"Возвышение Бонапарта" - читать интересную книгу автора (Вандаль Альберт)

II

Между тем, как Сийэс покидал Берлин, чтобы занять свое место среди директоров, законодательный корпус еще раз обновился на одну треть своего состава. Выборы происходили в жерминале. Директория первая ввела во Франции официальную кандидатуру и в данном случае цинически воспользовалась этим средством, но правительство было уже настолько дискредитировано и презираемо, что его кандидаты могли заранее рассчитывать на провал.

С 18-го фрюктидора роялисты всех оттенков и либералы не осмеливались выставлять свою кандидатуру на выборах, зато выступили якобинцы; в некоторых местностях они агитировали, проповедуя нечто вроде бабувизма, и это пошло им на пользу; в других они выставляли себя не столько якобинцами, сколько представителями оппозиции, мстителями за свободу против деспотизма директории, и агитация увенчалась успехом.

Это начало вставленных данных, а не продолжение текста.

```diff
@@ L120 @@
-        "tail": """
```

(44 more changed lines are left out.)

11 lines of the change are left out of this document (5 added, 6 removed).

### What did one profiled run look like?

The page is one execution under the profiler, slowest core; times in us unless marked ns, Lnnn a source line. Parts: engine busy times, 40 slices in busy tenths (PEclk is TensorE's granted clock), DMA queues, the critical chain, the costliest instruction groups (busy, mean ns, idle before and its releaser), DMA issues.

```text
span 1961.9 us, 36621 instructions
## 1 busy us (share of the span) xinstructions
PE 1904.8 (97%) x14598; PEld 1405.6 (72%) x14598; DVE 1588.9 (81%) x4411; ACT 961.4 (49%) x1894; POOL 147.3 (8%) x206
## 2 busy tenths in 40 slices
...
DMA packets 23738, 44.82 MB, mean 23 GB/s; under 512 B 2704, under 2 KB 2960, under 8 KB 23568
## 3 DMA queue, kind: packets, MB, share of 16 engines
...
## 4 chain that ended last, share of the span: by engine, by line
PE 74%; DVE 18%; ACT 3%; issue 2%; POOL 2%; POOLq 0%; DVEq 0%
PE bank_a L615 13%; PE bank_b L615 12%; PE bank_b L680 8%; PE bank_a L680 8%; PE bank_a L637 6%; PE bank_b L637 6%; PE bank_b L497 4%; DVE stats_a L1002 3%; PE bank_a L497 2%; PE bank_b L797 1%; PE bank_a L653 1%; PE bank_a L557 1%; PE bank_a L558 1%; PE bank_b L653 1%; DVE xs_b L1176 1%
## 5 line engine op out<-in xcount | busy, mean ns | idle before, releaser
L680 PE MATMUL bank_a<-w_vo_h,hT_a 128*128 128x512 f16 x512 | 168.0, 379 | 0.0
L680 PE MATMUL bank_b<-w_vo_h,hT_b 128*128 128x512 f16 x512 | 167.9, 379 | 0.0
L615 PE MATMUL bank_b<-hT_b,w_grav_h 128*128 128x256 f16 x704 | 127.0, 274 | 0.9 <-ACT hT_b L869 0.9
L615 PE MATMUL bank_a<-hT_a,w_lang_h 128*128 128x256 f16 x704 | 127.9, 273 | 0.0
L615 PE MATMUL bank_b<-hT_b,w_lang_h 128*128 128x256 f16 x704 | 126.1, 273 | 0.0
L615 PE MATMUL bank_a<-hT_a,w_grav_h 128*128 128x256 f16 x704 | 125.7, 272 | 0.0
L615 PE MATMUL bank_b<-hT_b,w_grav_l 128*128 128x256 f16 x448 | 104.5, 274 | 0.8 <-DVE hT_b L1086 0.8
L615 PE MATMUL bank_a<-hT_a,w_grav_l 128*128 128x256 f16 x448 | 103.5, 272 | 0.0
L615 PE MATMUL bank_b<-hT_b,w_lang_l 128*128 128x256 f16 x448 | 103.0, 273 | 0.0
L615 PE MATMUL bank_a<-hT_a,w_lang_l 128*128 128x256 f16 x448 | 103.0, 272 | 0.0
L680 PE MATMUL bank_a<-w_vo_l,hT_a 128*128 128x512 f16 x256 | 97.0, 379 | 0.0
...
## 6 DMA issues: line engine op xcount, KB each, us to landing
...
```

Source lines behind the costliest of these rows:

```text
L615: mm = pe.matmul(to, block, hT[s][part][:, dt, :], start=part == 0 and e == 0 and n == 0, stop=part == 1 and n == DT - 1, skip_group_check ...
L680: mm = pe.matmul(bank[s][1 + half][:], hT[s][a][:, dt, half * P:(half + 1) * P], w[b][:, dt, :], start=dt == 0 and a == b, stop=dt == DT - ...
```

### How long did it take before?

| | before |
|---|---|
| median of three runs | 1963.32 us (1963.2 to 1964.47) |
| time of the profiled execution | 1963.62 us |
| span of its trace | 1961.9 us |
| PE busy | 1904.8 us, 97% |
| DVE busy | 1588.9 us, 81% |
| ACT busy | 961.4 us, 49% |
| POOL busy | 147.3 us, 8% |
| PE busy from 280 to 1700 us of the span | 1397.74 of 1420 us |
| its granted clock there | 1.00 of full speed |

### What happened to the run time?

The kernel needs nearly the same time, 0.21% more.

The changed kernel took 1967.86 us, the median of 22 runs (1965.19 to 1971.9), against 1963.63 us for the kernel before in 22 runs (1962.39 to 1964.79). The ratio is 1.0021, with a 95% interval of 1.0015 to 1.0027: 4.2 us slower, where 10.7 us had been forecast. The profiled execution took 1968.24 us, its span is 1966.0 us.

В особенности много их кандидатов прошло на юге. Директория чувствовала себя слишком слабой для того, чтобы повторить 22-е флореаля и принудить советы признать массовые выборы недействительными. 1-го прериаля вновь избранные депутаты были приняты в состав советов без особенно строгой проверки правильности выборов, и этот приток новых людей, в особенности в совет пятисот, окончательно разбил большинство. Уже несколько лет в совете имелась партия крайних демократов, но бесцветная и приниженная, немногим отличавшаяся от порабощенной массы; выборы VII года усилили ее, а главное, оживили, гальванизировали.

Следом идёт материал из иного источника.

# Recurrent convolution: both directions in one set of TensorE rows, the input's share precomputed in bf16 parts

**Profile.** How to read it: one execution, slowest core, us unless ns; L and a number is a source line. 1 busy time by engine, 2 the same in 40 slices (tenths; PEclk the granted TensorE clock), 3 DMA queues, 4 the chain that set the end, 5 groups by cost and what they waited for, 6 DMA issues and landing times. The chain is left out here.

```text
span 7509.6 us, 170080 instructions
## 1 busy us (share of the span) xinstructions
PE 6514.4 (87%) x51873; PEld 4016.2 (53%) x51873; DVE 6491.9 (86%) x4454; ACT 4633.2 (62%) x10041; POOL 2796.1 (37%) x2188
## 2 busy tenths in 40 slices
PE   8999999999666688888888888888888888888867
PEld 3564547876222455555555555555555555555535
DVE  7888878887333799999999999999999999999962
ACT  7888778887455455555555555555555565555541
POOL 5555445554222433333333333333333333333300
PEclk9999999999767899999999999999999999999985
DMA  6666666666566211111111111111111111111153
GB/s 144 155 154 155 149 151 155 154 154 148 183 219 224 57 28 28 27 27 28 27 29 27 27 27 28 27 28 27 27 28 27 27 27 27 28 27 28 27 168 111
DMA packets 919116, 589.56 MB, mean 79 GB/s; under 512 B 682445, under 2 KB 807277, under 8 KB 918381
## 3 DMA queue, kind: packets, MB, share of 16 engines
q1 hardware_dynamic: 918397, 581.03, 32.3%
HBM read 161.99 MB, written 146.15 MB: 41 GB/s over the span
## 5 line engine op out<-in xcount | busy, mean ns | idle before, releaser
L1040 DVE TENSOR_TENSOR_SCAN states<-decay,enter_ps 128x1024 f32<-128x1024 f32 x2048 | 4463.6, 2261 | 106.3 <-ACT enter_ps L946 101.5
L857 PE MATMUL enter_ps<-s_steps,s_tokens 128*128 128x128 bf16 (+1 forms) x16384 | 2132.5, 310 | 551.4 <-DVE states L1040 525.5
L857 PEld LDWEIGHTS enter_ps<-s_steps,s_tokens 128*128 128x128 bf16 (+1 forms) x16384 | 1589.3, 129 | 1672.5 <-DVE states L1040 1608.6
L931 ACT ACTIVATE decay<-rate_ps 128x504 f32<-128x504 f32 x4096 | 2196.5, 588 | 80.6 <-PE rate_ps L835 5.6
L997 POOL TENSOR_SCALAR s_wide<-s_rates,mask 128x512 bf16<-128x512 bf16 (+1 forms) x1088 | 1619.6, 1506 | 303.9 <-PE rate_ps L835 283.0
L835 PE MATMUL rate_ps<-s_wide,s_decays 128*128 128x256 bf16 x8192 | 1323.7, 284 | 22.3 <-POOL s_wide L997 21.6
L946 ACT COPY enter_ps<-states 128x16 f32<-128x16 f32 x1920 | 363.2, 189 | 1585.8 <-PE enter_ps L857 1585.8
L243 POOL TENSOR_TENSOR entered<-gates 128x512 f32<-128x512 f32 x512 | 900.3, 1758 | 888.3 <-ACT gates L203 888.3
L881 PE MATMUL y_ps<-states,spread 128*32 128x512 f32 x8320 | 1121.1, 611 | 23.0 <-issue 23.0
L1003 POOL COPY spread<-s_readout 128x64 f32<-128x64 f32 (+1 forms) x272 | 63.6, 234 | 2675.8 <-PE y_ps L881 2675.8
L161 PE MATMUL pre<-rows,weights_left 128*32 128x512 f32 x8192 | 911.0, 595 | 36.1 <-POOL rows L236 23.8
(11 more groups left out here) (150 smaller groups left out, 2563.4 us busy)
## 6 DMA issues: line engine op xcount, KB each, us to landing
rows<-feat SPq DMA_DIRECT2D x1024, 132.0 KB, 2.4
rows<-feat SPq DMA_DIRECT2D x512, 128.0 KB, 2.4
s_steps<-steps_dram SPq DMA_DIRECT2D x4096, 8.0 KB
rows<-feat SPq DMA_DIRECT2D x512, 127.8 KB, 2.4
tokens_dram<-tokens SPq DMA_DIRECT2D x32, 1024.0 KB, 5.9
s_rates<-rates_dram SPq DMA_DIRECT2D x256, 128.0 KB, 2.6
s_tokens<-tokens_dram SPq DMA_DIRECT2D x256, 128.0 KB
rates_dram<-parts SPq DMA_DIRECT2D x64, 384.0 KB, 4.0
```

Тотчас же против директории образовалась оппозиция левой, очень сильная. Именуемая партией якобинцев, она, в действительности, состояла из разнообразнейших элементов: откровенных демагогов, опирающихся вне палат на анархические группы, людей, от которых пахло кровью; политиков, жаждущих известности и нетерпеливо ждущих момента, когда можно будет взять приступом власть, – Брио, Тало, Гранмэзон, Ламарк, Бертран Кальвадосский, Маркези, Киро, Сулье, Арена, Дестрем, – запоздалых якобинцев, лишенных дикой энергии своих предшественников, но напрягавших силы и голос, чтобы походить на них; недовольных генералов, как Ожеро, считавший себя недостаточно вознагражденным за то, что он 18 фрюктидора воровски отпер замки в Тюльери и схватил за шиворот депутатов, – или Журдан, разбитый в Германии и сваливавший вину на правительство; наконец, из экзальтированных республиканцев, доходивших до фанатизма при мысли об опасности, грозившей нации, убежденных в необходимости разогреть народную энергию на огне революционных страстей и заменить директорию со всеми ее гнусностями крутым, но честным правительством.

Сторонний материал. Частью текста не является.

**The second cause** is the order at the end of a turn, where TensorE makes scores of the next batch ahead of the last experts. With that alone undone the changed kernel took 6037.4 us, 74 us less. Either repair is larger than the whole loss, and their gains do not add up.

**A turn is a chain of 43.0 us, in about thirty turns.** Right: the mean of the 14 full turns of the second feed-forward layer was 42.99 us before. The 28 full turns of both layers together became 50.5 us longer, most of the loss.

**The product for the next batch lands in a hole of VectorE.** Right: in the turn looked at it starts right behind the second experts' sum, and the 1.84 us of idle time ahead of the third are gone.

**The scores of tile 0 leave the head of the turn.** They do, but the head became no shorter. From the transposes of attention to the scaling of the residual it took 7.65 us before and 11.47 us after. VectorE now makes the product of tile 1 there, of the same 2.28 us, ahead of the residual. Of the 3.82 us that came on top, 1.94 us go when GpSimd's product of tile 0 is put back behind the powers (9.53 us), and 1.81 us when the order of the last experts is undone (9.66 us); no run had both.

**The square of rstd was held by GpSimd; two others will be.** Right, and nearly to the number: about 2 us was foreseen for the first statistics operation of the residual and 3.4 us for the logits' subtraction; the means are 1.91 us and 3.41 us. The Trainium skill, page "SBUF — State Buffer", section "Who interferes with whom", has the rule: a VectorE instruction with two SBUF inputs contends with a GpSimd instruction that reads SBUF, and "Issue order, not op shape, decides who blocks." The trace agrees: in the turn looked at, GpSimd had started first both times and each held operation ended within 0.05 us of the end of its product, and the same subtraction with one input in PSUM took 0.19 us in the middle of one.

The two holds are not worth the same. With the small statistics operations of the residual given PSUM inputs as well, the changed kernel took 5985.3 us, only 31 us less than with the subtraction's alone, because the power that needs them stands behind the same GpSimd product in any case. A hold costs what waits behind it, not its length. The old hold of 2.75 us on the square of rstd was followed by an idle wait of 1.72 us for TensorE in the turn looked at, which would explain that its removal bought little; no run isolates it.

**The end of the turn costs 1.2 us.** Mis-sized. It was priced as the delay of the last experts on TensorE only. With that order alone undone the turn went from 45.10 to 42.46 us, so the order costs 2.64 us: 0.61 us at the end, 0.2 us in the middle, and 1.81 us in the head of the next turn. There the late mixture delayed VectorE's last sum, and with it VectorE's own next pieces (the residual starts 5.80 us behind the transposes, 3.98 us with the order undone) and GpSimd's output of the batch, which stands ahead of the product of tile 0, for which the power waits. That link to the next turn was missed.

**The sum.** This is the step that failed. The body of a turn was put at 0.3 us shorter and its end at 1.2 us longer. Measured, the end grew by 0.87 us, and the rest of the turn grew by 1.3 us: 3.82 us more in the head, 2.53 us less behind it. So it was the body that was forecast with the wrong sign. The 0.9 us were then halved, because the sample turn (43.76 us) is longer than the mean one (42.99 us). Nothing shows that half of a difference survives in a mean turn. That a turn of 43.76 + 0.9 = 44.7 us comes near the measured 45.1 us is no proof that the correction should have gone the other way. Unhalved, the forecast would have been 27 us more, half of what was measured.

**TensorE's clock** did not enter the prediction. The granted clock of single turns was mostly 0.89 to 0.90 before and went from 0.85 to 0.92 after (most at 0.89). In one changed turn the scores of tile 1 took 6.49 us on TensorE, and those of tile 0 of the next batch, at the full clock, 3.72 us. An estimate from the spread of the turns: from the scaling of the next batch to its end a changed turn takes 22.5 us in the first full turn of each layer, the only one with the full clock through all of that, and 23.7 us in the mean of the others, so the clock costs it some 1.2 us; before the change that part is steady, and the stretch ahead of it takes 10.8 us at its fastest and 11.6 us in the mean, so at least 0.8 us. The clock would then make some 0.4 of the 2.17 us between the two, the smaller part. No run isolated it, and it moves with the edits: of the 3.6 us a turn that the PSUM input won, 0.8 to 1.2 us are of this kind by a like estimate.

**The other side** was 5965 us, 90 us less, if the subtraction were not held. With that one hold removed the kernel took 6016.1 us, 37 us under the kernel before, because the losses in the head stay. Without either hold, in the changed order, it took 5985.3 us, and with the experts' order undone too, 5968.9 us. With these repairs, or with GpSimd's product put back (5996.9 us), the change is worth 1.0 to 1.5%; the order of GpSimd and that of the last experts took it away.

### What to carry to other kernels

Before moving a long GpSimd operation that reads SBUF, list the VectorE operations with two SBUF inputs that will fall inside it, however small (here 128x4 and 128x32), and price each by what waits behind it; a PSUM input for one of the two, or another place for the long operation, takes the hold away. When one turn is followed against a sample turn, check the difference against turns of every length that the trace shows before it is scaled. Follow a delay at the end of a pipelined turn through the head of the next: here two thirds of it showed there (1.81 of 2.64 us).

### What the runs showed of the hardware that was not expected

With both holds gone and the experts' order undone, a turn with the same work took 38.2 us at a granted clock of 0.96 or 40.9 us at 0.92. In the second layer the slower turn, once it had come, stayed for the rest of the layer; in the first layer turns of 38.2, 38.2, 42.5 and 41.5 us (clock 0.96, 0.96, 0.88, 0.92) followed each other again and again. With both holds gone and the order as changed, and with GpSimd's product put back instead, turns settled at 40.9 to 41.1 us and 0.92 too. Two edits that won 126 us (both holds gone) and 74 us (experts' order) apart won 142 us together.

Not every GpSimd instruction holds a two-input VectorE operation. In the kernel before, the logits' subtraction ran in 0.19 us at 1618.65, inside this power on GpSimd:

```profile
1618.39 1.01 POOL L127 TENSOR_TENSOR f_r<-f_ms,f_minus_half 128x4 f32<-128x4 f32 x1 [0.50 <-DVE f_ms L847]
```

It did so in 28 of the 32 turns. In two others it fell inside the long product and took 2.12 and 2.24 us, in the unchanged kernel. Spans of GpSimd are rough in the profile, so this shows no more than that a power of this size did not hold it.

Паролем и лозунгом всей партии было: война с ворами, т. е. война с поставщиками, заставлявшими бедствовать нашу армию, с ажиотерами, спекулянтами и всякого рода аферистами, наживающимися от общего разорения; с чиновниками, позволявшими подкупать себя, с недобросовестным правительством, терпевшим подобные беспорядки, извлекая из них выгоду; со всеми этими преступниками против нации, торговавшими общественным достоянием. В приливе неистового ригоризма число виновных даже преувеличивали, преувеличивая и их злодеяния. Воров было многое множество – их видели повсюду: свирепствовала какая-то эпидемия подозрительности, горячка обвинений, и чем дальше, тем сильнее, катясь по наклонной плоскости человеческих страстей. Наконец, стали притягивать к ответу уже всех дельцов и капиталистов; круг обратных требований судом незаконно захваченного имущества разросся непомерно. Война с крупными грабителями перешла в войну против крупных капиталов вообще, заключавшихся в движимости, или хотя бы даже в государственных бумагах, как предполагалось, нечестным путем доставшихся их обладателю.

А такие состояния все почти были нажиты, или восстановлены в эпоху революции, после террора, при режиме III года. Поставщики за это время порядком набили себе карманы, капиталисты и банкирские фирмы, достаточно солидные, для того, чтобы вынести на своих плечах кризис ассигнаций, владычествовавших в то время на рынках и при дворах, усиливались наладить до некоторой степени течение дела. Презирая установленный режим, обладатели крупных капиталов тем не менее хорошо уживались с ним, держа в ежовых рукавицах правительство; настоящими владыками и королями дня были они. И вот эти новоиспеченные богачи оказываются в подозрении, наравне с прирожденными богачами, вдесятеро против прочих обложенными налогами и терпящими всевозможные притеснения. Этот особый вид революционной плутократии в свою очередь отмечен беспощадным знаком и, ввиду грозящих ему гонений, круто переходит на сторону оппозиции. Истребив прежнюю земельную аристократию и разорив рантье, тоже ci-devants, получивших свои титулы при старом режиме, революция ополчается теперь на капиталы, которым она сама дала возможность сложиться, или вырасти, на целую кучу материальных интересов, участь которых до сих пор отождествлялась с ее собственной, и восстанавливает против себя эту силу – новый факт, и весьма важный, оказавший заметное влияние на судьбы революционного режима.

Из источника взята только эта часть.